И поднимался над Киевом еще один дымный столб.

Прибежал Улыба на Подол. Глядь — где хоромина Дивеева стояла, только черные головни лежат и дымок еще курится. Волхвы Девятко и Жмура около бродят, попов и великого князя поносят.

Сел Улыба на землю, пепел из руки в руку пересыпает. Может, косточка какая от Дивея осталась… Но лишь наберет горсть — ветер тут как тут, — разнесет пепел, и на ладони лишь угольки останутся.

— Не тщись, Улыбушка, — говорят волхвы. — Этак не отыщешь ты дедушку своего. В огне он не сгорел, в воде не утонул.

— Где же он? — встрепенулся Улыба.

— А где он — токмо мы и ведаем, — зашептали волхвы. — Идем с нами — укажем!

Повели они Улыбу в таилище, достали ларец с харатьями.

— Тута Дивей, — сказывают. — Тута и борошень его. Твоя она теперь. Бери да владей, аки князь престолом.

— Песнь Дивеева! — закричал Улыба.

— В леса уходить надобно! — торопят волхвы. — Нагрянут попы, и пропадет песнь Дивеева!

Подхватили они ларец да отай в черные леса подались. А там народ разный собрался: где боярин, где изгой — уж и не понять, все вровень стоят и молчат, будто воды в рот набрали. Только Первуша с обнаженной саблей перед народом мечется, в сторону Киева указывает и орет безъязыко.

Пробился Улыба в середину, поглядел на народ, потом на дымы, что скрестились над городом, да и запел.

И понеслась над землею песнь Дивеева, только не под гусли звончатые, а под треск огня и стон, что над Русью стоял…

Скитское покаяние. 1961 год

Только утром Марья корову подоила, перекрестила ее и со двора выпустила — одноглазый Лука объявился.
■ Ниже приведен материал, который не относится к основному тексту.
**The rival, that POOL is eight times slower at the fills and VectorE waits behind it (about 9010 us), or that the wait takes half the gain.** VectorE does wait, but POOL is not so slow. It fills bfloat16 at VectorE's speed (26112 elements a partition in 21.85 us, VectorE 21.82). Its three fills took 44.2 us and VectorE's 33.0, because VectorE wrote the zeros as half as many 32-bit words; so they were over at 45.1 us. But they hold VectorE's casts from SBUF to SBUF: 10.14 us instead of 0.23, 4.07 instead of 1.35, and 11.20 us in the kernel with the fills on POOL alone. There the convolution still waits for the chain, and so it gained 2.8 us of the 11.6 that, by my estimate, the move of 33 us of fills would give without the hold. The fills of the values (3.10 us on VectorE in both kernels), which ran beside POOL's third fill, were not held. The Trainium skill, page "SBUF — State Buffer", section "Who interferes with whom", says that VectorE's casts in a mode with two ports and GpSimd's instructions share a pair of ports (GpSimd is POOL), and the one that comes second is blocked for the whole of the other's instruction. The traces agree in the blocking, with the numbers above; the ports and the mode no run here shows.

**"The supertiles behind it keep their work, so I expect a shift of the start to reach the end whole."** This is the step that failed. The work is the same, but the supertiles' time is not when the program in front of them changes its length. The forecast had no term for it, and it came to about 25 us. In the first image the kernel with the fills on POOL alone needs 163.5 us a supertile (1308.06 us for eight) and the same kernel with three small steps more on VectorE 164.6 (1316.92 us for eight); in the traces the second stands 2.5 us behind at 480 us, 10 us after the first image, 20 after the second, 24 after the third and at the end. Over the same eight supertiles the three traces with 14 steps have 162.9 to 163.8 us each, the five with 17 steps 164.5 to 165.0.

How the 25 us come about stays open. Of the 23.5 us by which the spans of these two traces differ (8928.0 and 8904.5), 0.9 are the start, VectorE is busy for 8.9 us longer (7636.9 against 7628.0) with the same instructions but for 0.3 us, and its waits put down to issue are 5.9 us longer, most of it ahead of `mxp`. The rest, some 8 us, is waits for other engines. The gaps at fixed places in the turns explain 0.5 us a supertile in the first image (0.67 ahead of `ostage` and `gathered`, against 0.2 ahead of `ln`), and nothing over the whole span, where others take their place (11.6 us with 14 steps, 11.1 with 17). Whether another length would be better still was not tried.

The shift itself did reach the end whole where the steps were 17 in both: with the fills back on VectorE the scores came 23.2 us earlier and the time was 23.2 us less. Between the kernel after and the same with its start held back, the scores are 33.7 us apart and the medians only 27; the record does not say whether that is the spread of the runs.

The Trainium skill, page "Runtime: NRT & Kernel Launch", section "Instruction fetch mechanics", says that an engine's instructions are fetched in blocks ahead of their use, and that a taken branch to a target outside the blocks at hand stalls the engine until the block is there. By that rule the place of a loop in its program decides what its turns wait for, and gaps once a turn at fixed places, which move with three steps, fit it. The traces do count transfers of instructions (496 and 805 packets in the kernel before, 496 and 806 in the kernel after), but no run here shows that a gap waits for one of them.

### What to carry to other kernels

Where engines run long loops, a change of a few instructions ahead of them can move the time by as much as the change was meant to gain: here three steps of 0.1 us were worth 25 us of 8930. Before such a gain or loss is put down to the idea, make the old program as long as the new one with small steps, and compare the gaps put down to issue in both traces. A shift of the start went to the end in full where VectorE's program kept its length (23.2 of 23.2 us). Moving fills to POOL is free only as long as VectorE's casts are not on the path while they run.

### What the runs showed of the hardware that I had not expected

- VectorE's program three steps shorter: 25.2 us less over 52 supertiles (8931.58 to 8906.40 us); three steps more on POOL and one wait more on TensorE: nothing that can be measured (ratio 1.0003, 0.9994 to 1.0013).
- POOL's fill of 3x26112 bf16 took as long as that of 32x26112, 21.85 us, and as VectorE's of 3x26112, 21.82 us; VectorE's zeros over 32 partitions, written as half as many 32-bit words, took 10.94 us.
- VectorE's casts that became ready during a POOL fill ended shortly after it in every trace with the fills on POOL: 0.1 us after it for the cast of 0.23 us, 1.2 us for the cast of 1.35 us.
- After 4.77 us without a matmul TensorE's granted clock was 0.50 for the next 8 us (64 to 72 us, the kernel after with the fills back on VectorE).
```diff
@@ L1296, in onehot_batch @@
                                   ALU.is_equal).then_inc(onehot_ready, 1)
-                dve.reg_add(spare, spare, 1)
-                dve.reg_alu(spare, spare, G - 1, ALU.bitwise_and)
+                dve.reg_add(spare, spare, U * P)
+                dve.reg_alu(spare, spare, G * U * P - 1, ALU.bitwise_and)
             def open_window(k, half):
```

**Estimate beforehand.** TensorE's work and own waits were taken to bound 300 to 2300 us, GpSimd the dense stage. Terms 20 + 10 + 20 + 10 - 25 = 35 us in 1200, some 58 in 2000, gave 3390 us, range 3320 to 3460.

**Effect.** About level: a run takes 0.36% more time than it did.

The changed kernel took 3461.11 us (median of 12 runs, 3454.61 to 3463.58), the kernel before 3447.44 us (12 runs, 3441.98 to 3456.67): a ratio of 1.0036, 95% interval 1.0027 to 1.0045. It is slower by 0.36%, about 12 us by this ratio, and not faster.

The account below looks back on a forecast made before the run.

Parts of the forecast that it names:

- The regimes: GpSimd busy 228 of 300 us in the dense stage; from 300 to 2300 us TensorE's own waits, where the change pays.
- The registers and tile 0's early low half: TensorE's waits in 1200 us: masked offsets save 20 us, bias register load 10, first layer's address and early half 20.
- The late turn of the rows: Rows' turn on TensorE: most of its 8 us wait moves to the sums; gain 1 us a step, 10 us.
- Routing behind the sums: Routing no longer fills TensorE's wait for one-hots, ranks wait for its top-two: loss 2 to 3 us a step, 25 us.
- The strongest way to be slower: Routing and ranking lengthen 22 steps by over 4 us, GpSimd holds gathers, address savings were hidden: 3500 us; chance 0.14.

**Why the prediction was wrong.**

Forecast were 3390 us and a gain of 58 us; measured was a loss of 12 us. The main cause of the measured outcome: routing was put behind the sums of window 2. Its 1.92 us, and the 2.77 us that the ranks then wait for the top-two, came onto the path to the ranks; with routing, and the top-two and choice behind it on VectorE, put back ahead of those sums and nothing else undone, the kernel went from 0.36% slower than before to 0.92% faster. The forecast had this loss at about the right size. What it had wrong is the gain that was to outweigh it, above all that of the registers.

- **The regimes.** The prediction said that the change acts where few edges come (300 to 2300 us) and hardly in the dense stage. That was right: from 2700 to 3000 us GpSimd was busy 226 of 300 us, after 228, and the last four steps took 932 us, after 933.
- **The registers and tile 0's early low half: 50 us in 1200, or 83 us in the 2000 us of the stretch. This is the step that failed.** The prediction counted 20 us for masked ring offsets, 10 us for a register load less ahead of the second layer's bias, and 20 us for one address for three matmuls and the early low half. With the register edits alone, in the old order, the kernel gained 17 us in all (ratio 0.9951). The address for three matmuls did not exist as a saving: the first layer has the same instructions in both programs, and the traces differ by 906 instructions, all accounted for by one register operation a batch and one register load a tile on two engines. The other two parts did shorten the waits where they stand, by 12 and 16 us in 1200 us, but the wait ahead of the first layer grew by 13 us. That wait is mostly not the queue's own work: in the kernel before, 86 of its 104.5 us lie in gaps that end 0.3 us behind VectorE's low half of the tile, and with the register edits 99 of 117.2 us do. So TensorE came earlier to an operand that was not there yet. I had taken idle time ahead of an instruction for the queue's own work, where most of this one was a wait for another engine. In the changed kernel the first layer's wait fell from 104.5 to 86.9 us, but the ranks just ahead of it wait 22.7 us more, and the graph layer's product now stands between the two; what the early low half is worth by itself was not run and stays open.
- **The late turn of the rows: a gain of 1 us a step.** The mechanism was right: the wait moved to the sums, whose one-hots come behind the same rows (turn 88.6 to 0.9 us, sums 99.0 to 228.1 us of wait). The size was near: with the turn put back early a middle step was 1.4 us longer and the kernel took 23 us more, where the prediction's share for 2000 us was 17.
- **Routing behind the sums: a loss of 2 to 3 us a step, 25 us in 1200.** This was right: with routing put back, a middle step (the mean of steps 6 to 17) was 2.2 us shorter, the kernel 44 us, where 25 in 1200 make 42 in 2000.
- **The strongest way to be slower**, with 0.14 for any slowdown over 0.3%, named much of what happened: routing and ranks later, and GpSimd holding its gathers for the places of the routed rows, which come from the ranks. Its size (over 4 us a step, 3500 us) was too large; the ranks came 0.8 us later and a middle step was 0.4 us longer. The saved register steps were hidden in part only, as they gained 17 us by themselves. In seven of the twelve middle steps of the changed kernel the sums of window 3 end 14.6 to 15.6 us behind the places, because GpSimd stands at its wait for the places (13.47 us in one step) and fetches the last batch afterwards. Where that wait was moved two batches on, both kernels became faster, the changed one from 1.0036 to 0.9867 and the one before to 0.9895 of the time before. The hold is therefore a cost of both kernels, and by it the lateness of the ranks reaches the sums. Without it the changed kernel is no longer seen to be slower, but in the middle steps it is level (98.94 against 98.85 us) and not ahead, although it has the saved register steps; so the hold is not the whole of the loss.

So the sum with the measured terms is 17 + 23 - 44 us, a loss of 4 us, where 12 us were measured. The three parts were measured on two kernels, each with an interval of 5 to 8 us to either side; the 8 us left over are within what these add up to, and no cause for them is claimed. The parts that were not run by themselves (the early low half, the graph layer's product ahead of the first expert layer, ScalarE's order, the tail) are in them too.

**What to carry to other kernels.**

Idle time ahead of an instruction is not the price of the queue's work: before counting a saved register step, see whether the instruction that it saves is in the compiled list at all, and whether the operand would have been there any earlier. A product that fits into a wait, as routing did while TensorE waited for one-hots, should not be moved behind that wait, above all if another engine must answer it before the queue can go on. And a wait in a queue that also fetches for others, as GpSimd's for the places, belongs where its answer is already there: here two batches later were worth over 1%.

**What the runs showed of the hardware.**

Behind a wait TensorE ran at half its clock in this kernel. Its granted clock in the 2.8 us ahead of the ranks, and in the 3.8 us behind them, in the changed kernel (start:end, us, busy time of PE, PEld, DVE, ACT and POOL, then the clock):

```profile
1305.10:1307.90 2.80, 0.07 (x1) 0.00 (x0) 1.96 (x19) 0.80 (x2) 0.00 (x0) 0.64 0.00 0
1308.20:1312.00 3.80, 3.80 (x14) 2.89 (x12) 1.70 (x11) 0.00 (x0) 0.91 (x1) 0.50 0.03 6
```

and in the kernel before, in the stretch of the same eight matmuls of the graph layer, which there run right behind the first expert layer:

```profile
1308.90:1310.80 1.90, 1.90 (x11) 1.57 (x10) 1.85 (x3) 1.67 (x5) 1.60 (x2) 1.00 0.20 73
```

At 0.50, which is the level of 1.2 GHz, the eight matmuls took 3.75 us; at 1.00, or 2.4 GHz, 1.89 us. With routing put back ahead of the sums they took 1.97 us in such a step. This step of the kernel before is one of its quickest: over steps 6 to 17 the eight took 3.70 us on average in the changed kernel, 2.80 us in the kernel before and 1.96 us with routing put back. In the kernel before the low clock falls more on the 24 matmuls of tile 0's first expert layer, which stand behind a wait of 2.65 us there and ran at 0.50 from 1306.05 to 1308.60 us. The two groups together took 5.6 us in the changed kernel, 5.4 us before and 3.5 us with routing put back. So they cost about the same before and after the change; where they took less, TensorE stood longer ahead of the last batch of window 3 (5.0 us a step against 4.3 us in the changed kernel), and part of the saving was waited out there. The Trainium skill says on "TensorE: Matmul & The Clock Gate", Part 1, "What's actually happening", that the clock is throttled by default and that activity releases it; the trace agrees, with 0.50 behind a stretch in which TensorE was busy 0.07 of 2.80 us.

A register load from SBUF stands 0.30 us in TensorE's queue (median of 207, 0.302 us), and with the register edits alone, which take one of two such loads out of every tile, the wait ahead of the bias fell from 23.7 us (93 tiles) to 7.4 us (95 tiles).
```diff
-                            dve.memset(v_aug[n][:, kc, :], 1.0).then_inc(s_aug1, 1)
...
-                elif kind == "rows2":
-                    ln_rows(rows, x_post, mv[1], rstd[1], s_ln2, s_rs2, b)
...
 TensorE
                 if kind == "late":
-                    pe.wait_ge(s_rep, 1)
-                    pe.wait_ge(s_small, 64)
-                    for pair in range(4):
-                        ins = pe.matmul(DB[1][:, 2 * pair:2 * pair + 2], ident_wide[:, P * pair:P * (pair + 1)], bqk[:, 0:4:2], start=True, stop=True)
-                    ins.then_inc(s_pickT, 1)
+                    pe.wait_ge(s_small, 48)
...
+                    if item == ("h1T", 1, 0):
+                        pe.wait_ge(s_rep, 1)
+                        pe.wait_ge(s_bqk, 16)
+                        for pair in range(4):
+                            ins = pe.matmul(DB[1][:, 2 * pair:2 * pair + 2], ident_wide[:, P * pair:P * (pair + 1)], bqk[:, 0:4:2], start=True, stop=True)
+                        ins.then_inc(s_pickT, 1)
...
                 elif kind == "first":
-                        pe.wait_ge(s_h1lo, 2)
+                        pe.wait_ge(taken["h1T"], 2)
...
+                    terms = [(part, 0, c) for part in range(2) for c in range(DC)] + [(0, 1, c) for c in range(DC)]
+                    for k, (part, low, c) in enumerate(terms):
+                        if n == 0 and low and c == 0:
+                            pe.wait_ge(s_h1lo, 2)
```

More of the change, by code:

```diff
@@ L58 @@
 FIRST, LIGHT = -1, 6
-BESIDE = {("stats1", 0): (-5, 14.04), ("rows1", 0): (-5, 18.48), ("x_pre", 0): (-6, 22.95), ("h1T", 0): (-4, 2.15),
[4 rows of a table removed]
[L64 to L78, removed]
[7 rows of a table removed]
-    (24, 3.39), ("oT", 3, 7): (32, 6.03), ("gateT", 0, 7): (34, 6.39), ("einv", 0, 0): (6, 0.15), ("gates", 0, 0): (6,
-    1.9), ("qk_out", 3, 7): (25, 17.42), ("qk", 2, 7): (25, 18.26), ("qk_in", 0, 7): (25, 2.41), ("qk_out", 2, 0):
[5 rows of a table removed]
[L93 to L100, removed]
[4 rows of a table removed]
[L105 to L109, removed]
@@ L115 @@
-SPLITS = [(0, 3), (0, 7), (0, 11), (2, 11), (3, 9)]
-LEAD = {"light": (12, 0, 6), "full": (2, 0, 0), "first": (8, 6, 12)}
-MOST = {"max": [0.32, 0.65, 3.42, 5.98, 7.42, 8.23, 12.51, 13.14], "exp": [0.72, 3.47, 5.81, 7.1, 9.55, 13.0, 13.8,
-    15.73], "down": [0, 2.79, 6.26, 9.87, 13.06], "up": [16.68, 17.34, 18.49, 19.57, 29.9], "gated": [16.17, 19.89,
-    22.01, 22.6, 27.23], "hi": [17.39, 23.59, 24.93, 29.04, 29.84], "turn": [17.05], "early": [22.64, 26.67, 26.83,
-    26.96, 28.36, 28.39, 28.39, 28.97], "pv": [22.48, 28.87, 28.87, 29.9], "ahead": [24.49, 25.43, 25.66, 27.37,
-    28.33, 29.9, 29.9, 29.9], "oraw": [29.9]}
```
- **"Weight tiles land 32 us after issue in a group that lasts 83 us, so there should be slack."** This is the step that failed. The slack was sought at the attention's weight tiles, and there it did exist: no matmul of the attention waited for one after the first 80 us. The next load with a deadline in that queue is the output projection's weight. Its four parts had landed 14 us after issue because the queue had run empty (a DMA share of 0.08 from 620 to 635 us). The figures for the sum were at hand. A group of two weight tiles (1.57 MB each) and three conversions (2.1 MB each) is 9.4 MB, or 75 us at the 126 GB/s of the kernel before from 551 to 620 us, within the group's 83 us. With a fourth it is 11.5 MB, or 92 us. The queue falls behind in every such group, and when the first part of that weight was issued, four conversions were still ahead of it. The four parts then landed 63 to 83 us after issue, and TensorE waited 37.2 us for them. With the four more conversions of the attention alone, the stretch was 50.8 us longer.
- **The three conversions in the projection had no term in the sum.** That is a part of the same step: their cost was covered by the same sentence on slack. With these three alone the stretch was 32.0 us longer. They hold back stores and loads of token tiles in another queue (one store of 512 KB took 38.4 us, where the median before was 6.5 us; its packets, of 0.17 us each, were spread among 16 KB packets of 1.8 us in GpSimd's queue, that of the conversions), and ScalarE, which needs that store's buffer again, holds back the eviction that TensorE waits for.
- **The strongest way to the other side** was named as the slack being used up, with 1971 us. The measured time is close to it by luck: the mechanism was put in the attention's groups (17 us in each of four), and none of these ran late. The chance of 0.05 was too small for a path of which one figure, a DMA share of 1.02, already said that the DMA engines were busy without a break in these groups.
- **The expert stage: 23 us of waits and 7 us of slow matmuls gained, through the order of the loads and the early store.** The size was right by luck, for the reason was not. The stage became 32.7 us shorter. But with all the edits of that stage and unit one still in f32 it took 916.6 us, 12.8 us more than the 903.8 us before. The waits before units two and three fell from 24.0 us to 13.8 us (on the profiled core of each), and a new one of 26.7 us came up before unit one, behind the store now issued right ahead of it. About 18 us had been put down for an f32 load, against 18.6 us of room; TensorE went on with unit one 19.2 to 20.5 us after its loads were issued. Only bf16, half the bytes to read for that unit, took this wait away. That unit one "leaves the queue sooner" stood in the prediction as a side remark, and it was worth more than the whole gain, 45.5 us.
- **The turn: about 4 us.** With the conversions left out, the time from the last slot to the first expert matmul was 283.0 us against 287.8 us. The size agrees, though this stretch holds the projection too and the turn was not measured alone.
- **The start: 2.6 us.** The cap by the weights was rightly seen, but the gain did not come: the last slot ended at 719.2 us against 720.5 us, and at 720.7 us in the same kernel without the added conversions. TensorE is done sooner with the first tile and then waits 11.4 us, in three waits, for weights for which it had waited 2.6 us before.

Подошел Лука Давыдыч, на городьбу облокотился, веригу свою поправил и уставился на Марью. Здоровый глаз у него, ровно небо, голубой-голубой, а второй — будто сучок выгнивший в старой осине.

— Коровку подоила? — спросил Лука Давыдыч и погладил коровью холку. — Экая справная у тебя коровка. И молочко, поди, жирное дает?

— Дает, Лука Давыдыч, дает, — проронила Марья, не поднимая глаз и понужая корову.

— А я уж и не помню, когда молочное ел, — признался Лука. — Зарок дал, обет: пестовать три года…

Он снова поправил веригу — пудовый буровой ключ, висящий на шее, потер плечо под широкой, посконной рубахой.

— Бо-ольно! — с радостью сказал он. — Больно-то как!

Марья отвернулась, глянула вдоль улицы, куда из дворов выходили и тянулись к лесу коровы.

— Не смешил бы людей-то, верижник, — бросила Марья. — Будто тебя здесь не знают…

— Знают, Марьюшка, знают, — ласково пропел Лука Давыдыч. — Всякого знают… Да токо на молении я теперь, во искупление грехов своих в пустынь подался, вериги надел, плоть мучаю.

— Ох, дурак дураком, — вздохнула Марья, намереваясь пойти. — Люди вон, слышно, в небе летают, а ты с железякой носишься…

— Откуда слышно-то? — ухватился Лука и сощурил голубой глаз. — Радиво слушала? Али еще откуда?

— Слыхала…

— И не молишься, поди, нисколь, и постов не блюдешь?

— Сколько молюсь — Богу известно, — отмахнулась Марья.

— Чего пришел-то, верижник окаянный?

— А за солью, Марья, за солью, — сказал Лука. — Соль у меня в келейке кончилась. Я ж теперь, аки апостол Петр, акридами питаюсь, да без соли и Бог не велел.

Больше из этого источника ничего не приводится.